1. Русская классика
  2. Бердяев Н. А.
  3. Судьба России
  4. II — О частном и историческом взгляде на жизнь — Глава 4. Психология войны и смысл войны

Судьба России

1917

II

Это «частное» миросозерцание есть плод гуманизма. Но это не гуманизм эпохи Возрождения, это — гуманизм, доведенный в XIX веке до своих последних выводов, соединившийся с позитивизмом, отвергнувший все ценности, кроме человеческого блага. В конце концов, этот гуманизм антирелигиозен по своей природе. Это исключительное внимание к судьбе отдельного человека оказывается призрачным. В действительности же номинализм этого миросозерцания идет дальше, он разлагает и человека, принужден отвергнуть реальность души человека, всегда ведь связанной с бесконечной глубиной бытия мирового, и выбрасывает человека на поверхность. Человек делается орудием фиктивного блага. Гуманитарная теория прогресса приносит всякого человека в жертву своему божку и не может найти оправданий для страданий и жертв человеческой личности. Такова уж неотвратимая диалектика: позитивно-гуманитарное отвержение божественных ценностей ведет в конце концов к отвержению человека, ценности его души, превосходящей эту видимую эмпирическую жизнь.

Для этого миросозерцания благо человека, отсутствие страданий выше ценности человека, выше чести и достоинства человека. Частнообщественное, гуманистическое миросозерцание расслабляет человека, отнимает у него ту глубину, в которой он всегда связан со всем «историческим», сверхличным, всемирным, делает его отвлеченно-пустым человеком. Так погибает и немая великая правда гуманизма. Поистине всякий человек есть конкретный человек, человек исторический, национальный, принадлежащий к тому или иному типу культуры, а не отвлеченная машина, подсчитывающая свои блага и несчастья. Все историческое и мировое в человеке принимает форму глубоко индивидуальных инстинктов, индивидуальной любви к своей национальности, к национальному типу культуры, к конкретным историческим задачам.

Более углубленный, более религиозный взгляд на человека ведет к открытию в нем, в его глубине всего исторического, мирового, всех сверхличных ценностей.
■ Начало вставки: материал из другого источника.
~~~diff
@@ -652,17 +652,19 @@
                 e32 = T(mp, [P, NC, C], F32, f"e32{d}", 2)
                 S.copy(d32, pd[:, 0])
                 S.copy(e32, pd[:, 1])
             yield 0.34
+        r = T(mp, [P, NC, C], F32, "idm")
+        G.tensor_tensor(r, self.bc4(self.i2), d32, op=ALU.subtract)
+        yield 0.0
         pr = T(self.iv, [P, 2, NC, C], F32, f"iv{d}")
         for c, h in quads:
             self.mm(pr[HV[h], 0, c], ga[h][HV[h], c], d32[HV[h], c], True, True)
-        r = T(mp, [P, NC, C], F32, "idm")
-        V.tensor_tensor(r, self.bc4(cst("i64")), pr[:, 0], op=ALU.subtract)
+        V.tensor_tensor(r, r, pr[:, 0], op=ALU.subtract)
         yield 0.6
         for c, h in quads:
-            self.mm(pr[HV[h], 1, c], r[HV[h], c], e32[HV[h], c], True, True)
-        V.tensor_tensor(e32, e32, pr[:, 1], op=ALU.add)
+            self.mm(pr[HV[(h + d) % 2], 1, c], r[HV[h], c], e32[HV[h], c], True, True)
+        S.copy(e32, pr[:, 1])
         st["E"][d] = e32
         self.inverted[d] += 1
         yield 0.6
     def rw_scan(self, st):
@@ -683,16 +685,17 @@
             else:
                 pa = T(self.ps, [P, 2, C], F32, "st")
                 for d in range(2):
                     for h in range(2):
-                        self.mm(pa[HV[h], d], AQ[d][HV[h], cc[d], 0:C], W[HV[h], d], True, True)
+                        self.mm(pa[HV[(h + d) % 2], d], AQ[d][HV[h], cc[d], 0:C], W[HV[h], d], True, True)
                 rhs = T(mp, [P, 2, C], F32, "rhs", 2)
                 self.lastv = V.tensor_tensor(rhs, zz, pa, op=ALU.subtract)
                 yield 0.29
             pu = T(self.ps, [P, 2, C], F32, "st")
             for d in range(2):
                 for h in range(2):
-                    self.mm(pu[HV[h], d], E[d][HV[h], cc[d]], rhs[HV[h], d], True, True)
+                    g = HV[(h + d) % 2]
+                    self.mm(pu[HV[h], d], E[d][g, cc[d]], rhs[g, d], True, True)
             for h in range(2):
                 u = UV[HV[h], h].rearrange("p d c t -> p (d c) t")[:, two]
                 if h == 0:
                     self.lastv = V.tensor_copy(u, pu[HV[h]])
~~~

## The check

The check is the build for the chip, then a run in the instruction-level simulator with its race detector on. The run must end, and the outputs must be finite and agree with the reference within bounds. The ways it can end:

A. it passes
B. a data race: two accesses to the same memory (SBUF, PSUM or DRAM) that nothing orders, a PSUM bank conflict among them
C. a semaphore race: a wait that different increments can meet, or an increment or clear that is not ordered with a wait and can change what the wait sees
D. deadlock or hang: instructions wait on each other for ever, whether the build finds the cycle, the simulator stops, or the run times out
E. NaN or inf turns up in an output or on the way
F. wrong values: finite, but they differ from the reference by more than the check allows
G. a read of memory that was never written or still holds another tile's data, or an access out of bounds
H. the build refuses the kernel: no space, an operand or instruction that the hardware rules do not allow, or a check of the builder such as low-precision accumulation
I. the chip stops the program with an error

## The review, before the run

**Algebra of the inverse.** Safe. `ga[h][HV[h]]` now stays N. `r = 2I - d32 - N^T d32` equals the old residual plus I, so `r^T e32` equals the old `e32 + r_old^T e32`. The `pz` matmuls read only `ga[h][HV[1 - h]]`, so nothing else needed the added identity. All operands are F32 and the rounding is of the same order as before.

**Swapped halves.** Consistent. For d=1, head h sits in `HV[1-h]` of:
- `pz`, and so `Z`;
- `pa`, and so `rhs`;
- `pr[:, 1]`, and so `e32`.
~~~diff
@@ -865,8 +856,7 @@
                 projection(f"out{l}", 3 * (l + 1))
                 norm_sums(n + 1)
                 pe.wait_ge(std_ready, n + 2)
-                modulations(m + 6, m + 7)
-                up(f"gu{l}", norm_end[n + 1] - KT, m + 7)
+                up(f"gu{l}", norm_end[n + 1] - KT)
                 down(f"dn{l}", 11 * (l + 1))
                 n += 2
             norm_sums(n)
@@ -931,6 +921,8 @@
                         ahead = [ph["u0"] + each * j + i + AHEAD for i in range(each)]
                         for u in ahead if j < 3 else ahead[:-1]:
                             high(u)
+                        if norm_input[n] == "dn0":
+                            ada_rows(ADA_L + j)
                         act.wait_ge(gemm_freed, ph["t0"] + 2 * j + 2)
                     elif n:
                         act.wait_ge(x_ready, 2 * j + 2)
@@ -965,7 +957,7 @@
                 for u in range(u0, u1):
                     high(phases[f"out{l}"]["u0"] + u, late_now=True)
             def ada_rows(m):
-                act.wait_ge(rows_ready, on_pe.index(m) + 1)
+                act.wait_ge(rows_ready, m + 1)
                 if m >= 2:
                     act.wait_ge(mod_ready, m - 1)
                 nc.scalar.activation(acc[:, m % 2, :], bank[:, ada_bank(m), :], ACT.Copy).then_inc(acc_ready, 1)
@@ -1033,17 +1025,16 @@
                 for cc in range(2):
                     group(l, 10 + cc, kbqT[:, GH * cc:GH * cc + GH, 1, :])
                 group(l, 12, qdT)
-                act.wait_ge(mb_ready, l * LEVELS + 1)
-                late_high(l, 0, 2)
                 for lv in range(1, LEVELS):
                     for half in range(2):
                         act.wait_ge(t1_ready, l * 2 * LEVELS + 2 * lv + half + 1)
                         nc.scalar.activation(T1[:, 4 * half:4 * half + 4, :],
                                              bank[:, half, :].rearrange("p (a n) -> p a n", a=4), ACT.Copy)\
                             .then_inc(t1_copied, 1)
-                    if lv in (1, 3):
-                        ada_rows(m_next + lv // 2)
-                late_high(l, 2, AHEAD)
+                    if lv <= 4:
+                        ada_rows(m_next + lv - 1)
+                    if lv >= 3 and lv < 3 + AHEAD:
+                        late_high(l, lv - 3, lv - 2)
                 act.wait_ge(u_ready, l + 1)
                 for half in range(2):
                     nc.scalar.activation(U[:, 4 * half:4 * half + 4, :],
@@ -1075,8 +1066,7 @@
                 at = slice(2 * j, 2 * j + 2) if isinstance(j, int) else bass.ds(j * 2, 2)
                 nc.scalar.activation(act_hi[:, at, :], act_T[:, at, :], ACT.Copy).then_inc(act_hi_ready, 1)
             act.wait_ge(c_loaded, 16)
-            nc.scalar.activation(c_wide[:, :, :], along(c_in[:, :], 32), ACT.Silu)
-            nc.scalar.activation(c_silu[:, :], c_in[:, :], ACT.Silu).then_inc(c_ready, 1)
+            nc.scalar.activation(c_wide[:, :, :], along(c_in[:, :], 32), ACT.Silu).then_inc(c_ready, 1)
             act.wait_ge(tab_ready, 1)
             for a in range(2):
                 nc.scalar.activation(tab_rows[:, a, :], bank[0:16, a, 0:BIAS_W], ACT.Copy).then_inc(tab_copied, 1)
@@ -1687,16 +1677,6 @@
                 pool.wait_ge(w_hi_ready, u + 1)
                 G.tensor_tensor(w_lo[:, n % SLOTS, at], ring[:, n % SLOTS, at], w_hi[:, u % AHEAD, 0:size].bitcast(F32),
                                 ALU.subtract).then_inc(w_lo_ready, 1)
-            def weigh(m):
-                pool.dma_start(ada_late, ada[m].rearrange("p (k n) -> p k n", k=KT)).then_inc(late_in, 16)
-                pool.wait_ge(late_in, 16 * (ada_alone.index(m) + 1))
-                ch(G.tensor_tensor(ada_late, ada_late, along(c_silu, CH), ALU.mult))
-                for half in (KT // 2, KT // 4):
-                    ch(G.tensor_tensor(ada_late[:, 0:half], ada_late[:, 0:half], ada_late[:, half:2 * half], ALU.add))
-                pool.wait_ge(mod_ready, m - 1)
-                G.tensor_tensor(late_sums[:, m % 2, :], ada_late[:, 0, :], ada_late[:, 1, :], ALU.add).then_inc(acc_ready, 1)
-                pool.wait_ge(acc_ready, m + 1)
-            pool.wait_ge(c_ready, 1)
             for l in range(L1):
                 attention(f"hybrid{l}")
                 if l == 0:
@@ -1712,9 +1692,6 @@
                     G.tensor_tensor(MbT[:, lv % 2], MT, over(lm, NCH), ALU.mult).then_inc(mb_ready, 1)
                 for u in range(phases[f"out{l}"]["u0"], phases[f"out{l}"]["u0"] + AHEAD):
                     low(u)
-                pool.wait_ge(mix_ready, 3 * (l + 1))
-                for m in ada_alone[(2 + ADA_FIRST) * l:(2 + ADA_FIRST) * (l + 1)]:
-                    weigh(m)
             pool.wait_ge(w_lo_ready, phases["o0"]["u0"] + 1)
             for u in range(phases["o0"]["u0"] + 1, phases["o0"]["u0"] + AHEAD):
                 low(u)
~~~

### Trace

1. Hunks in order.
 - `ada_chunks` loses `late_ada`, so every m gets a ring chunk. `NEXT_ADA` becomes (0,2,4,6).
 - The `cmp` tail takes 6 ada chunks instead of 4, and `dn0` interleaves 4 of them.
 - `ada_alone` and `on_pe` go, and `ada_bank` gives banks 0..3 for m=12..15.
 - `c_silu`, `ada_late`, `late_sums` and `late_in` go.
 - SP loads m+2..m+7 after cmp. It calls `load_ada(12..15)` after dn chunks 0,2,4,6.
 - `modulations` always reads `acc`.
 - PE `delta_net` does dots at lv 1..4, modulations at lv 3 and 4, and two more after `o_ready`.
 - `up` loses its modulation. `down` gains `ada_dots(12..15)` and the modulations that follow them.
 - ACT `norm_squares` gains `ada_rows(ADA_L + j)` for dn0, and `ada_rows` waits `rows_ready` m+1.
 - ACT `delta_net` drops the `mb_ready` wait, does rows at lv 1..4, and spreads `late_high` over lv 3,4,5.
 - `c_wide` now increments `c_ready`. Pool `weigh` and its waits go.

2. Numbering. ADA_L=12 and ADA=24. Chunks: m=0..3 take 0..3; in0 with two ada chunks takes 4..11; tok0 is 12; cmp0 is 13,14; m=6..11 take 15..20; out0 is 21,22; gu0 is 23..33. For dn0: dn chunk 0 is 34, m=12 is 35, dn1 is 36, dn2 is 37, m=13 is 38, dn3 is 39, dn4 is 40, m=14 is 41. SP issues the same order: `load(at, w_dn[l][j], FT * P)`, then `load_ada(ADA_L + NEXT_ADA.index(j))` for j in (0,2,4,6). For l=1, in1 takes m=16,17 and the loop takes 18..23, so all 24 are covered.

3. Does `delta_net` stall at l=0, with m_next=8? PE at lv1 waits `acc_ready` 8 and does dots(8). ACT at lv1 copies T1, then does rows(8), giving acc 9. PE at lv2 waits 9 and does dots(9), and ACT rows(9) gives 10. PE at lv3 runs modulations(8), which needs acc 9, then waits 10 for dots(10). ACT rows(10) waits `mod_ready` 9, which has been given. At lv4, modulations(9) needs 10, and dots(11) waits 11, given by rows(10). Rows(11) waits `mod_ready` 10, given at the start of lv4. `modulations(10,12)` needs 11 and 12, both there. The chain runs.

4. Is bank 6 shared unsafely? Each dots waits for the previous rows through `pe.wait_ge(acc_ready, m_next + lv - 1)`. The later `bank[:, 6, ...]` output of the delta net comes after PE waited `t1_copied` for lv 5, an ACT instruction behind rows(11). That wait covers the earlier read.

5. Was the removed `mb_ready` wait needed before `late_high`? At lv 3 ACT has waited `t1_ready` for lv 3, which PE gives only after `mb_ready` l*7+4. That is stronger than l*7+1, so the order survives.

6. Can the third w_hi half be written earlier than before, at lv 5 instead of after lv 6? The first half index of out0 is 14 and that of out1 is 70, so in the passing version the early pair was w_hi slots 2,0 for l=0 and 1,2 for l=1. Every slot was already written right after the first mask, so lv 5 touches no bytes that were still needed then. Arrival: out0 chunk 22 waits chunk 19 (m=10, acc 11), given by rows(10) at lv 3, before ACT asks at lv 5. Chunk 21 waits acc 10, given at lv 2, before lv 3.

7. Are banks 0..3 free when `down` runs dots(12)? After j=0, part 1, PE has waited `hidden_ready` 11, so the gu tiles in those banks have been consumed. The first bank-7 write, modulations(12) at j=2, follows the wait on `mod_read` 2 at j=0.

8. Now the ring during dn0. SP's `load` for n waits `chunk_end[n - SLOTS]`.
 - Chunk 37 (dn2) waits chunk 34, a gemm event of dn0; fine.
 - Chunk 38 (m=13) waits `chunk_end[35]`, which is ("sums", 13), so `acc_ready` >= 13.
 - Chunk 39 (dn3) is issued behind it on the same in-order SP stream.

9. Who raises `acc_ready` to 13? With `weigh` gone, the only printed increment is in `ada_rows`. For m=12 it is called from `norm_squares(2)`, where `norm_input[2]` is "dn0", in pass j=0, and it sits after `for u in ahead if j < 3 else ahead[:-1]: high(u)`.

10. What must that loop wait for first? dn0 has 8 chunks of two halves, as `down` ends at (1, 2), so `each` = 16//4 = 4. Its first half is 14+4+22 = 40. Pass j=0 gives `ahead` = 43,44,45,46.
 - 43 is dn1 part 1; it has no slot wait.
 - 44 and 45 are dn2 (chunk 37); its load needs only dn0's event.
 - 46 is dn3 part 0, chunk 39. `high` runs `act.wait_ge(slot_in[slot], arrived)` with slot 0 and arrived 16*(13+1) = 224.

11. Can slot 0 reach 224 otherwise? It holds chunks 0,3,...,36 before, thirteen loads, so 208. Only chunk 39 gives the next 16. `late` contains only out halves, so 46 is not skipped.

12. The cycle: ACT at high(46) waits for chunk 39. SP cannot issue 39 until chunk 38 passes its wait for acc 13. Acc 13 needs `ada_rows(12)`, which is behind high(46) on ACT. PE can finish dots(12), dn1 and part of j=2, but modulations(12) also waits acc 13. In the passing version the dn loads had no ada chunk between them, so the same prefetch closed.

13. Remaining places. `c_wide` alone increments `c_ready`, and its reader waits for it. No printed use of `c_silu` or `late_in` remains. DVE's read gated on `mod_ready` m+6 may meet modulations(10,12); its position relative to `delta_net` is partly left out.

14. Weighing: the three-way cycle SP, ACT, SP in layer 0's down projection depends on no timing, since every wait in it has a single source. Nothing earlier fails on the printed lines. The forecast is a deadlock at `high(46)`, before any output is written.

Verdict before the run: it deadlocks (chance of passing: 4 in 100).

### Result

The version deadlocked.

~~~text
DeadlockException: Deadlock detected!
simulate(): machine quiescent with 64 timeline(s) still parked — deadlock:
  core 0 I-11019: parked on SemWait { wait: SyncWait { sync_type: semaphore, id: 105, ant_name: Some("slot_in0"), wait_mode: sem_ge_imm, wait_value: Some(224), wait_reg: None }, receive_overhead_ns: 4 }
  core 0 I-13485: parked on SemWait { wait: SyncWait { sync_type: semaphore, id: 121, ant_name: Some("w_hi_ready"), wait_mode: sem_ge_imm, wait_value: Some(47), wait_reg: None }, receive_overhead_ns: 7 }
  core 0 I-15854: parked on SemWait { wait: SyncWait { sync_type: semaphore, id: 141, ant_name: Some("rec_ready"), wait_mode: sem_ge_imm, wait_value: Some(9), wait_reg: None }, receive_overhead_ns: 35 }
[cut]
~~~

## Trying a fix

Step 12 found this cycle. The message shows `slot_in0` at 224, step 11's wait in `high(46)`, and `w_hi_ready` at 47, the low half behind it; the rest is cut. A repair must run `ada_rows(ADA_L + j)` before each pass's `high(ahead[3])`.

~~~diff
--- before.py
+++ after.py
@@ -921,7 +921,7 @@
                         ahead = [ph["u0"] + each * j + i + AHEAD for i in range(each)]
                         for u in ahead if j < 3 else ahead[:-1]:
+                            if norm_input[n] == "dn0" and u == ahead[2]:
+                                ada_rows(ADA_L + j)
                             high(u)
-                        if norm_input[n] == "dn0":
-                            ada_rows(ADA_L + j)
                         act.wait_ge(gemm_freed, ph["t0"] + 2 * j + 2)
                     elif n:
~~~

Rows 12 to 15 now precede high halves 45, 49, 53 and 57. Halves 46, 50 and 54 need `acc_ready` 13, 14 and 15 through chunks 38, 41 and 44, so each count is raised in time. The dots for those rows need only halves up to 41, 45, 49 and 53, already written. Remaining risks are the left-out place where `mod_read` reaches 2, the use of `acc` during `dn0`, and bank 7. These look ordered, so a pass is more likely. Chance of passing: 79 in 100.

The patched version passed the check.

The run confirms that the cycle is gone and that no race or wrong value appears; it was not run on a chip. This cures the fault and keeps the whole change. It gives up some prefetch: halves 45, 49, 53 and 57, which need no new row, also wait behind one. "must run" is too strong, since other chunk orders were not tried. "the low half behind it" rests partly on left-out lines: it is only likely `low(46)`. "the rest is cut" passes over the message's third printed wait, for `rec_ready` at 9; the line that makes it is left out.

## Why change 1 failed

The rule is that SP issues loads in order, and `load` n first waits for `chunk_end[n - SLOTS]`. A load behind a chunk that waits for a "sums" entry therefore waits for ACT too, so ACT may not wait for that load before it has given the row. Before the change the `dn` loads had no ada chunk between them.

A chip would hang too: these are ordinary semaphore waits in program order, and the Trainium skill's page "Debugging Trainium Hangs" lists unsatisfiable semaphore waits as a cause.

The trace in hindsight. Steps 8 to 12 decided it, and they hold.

Национальность есть моя национальность и она во мне, государственность — моя государственность и она во мне, церковь — моя церковь и она во мне, культура — моя культура и она во мне, вся история есть моя история и она во мне. Историческая судьба народов и всего человечества есть моя судьба, я в ней и она во мне. Я живу в прошлом и будущем истории моего народа, истории человечества и истории мира. И все жертвы всемирной истории совершаются не только мной, но и для меня, для моей вечной жизни. Слезинка ребенка пролита не только для мира, для свершения мировой судьбы, но и для самого ребенка, для свершения его судьбы. Ибо весь мир есть мир этого ребенка, он в нем и для него. Ребенок может не сознавать своей всемирности, как не сознают этого многие взрослые дети — Петры и Иваны. Но эта слабость и узость человеческого сознания, эта выброшенность человека на поверхность не может быть опровержением той великой истины, что каждый человек — всемирный по своей природе и что в нем и для него совершается вся история.

Лишь такой углубленный взгляд делает меня свободным, гражданином моего отечества и гражданином вселенной. «Частный» же взгляд на жизнь, для которого все историческое, мировое, сверхличное — чуждое и инородное, делает рабом, способным лишь на рабий бунт. Раб вечно ощущает насилие над собой со стороны внешнего, и для него все внешнее — чуждое. Свободный все ощущает своим путем, своим испытанием, своей судьбой. Так и войну я должен постигнуть как свершение моей судьбы — я ее виновник и она во мне происходит, в каждом Иване и Петре и для каждого Ивана и Петра. Ибо поистине каждый Иван и Петр — мировое существо, в глубине своей сообщающееся со всем историческим и сверхличным. Для огромной массы Иванов и Петров этот мировой процесс протекает в их бессознательной или подсознательной стихии. Но сознание этой массы должно быть поднято до этого мирового сознания, а не до того рабски-обособленного сознания, для которого все мировое оказывается внешним и навязанным. Лишь на этой почве возможно решение проблемы Ивана Карамазова о слезинке замученного ребенка. С «частной» точки зрения слезинка ребенка не может быть оправдана. Замученный ребенок — бессмысленная жертва, вызывающая протест против мира, а в конце концов, и против Бога. Но жертвы и страдания могут быть оправданы, если видеть ту глубину всякого существа, на которой судьба национальная, историческая и мировая есть его собственная судьба.